Ich finde diese Theorie nicht überzeugend. Brütende Insekten fliegen nicht von allen rotlaubigen Bäumen weg, genauso wenig wie ich, ein bewundernder Brite, der eine Pause von der trüben Grauheit macht. 2019 fasste ein Papier von Susanne Renner in München und Constantin Zohner in Zürich eine andere Erklärung zusammen und stärkte sie, dass das Rot in den Herbstblättern starkes Sonnenlicht blockiert und die Energie absorbiert, die von ihm abgegeben wird, sodass alternde Blätter mehr Zeit haben, um „Nährstoffe zurückzuführen“, bevor sie sich abtrennen und abfallen.

Sie verknüpften dieses Argument überzeugend mit Aspekten der Herbstklimata im Osten der USA und Europas, den höheren Temperaturen der sonnigen Herbsttage in den USA, seiner längeren und früheren Herbstsaison und den niedrigeren Nachttemperaturen. Das Rot in seinem Herbst ist ein Sonnenschutzmittel, das die Zellen des Blattes schützt. 

Top-botanische Arboreten und ihre Aufzeichnungen sind Datenbanken für Wissenschaftler, die ihnen helfen zu verstehen, was wir oberflächlich sehen. Ihre Räume sind auch Zufluchtsorte für global gefährdete Arten, die aus gesammeltem Saatgut und Stecklingen sicher aufgezogen werden.

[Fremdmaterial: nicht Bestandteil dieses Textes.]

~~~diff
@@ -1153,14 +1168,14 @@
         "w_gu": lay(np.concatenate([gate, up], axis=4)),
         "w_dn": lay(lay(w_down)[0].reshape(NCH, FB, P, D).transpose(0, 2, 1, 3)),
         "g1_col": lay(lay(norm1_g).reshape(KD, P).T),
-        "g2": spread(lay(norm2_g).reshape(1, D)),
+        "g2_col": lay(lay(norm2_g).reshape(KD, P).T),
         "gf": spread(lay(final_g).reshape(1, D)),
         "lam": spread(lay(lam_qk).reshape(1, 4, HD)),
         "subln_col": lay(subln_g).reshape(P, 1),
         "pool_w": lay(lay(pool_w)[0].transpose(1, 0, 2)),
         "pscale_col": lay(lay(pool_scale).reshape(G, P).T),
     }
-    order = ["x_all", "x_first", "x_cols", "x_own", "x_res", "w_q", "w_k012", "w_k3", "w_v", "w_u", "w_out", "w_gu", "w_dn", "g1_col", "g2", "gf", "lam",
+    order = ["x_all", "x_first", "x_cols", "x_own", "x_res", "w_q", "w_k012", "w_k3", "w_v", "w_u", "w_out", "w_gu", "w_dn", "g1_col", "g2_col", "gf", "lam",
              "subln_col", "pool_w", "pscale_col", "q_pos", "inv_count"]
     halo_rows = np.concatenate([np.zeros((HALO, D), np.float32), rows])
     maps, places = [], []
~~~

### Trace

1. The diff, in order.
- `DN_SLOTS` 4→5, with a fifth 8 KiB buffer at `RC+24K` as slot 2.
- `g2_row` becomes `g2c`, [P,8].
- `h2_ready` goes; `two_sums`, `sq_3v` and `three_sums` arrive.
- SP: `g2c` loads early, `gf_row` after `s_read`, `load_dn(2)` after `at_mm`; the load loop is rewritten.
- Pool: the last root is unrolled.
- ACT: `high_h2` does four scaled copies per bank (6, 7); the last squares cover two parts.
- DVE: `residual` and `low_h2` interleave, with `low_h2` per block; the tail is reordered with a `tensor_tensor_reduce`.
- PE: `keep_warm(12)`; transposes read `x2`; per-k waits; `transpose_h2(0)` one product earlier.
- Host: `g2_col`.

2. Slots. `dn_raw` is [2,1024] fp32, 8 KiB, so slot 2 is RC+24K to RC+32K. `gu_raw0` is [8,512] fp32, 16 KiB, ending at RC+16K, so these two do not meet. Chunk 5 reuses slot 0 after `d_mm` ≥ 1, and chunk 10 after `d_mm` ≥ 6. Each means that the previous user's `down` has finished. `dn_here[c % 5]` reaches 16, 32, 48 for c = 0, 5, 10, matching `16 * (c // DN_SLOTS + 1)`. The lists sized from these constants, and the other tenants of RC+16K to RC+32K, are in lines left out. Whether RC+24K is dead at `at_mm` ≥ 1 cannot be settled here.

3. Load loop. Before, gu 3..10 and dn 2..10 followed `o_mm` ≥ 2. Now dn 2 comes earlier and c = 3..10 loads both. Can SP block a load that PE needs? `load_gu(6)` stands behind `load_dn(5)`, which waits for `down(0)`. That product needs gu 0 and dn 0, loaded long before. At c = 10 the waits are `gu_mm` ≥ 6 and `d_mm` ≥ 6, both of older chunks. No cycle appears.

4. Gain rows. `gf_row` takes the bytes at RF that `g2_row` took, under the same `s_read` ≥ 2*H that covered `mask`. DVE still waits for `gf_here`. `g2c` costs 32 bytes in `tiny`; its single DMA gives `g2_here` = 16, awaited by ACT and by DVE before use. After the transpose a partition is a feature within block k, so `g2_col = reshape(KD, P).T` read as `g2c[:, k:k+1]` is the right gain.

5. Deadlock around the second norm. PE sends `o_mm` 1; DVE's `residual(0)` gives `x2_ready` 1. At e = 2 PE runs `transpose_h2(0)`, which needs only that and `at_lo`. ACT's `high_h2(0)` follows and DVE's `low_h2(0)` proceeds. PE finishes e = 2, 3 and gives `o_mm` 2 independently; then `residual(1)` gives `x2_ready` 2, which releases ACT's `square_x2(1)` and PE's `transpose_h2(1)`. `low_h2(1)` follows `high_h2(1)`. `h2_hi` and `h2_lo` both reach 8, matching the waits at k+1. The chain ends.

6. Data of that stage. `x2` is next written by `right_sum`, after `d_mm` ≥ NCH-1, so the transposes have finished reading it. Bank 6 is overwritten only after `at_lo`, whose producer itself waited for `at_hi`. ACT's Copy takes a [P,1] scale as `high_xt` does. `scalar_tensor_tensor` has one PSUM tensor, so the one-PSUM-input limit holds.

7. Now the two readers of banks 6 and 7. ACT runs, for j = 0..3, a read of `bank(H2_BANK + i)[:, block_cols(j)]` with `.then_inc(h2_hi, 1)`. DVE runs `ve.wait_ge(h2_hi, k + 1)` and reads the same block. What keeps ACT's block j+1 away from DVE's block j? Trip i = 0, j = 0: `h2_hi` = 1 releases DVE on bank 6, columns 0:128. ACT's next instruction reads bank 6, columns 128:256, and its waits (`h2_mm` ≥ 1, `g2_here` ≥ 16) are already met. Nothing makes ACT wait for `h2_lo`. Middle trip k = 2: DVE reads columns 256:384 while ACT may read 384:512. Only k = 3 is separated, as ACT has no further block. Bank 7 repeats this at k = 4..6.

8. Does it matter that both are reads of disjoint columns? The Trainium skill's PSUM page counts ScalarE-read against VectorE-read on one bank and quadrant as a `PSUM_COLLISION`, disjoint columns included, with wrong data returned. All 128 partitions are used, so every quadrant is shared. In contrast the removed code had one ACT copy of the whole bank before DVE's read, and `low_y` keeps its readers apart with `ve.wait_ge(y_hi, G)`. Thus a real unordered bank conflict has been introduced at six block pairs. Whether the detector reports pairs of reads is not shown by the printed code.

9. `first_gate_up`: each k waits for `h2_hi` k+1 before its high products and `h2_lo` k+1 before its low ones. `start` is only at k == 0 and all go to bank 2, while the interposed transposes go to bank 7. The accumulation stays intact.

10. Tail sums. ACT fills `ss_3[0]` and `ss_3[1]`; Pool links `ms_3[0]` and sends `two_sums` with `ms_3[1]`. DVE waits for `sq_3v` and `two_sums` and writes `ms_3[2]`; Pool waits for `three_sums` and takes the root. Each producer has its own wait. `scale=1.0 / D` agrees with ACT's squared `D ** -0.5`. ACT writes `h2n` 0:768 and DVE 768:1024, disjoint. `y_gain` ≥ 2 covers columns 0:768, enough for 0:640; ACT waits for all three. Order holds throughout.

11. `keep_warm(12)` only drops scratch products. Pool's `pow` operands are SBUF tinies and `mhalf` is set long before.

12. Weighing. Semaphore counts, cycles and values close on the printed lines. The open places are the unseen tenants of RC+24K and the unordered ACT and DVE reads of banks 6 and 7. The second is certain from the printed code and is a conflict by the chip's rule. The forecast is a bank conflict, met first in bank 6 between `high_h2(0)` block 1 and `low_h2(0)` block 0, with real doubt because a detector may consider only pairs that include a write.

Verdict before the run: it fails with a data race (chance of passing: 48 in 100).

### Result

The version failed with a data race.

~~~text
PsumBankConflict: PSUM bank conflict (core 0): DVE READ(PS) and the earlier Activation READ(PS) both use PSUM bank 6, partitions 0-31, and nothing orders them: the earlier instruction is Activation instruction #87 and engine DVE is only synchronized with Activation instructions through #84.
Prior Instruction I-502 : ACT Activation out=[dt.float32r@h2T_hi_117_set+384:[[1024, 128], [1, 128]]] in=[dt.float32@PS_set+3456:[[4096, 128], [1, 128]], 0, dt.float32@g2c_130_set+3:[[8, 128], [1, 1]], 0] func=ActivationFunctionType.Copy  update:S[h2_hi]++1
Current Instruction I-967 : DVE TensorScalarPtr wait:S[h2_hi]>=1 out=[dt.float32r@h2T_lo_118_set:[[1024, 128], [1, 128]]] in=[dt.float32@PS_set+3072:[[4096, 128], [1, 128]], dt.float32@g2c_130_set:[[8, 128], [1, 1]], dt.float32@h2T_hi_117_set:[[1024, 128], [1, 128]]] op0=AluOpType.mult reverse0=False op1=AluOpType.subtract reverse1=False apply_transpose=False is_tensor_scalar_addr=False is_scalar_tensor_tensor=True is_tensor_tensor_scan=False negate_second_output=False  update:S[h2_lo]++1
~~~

Ich stelle mir nicht vor, wie Blätter in einem vorlapsarischen Eden farbig werden und von den Bäumen fallen. Ich stelle mir Gottes Garten als mühsam saisonlos vor und Adam und Eva, die nie eine Winterdecke brauchen. Die Jahreszeiten kamen mit dem Sündenfall. In Bostons lebendigem Eden führt eine Explosion von Rot das laubige Jahr der Laubbäume zu Ende. In Großbritannien sind Rot-Töne seltener, nicht weil wir noch böser waren, sondern weil unsere Herbstsaison kürzer ist, weniger sonnig und weniger durch Temperaturschwankungen am Tag und in der Nacht polarisiert ist.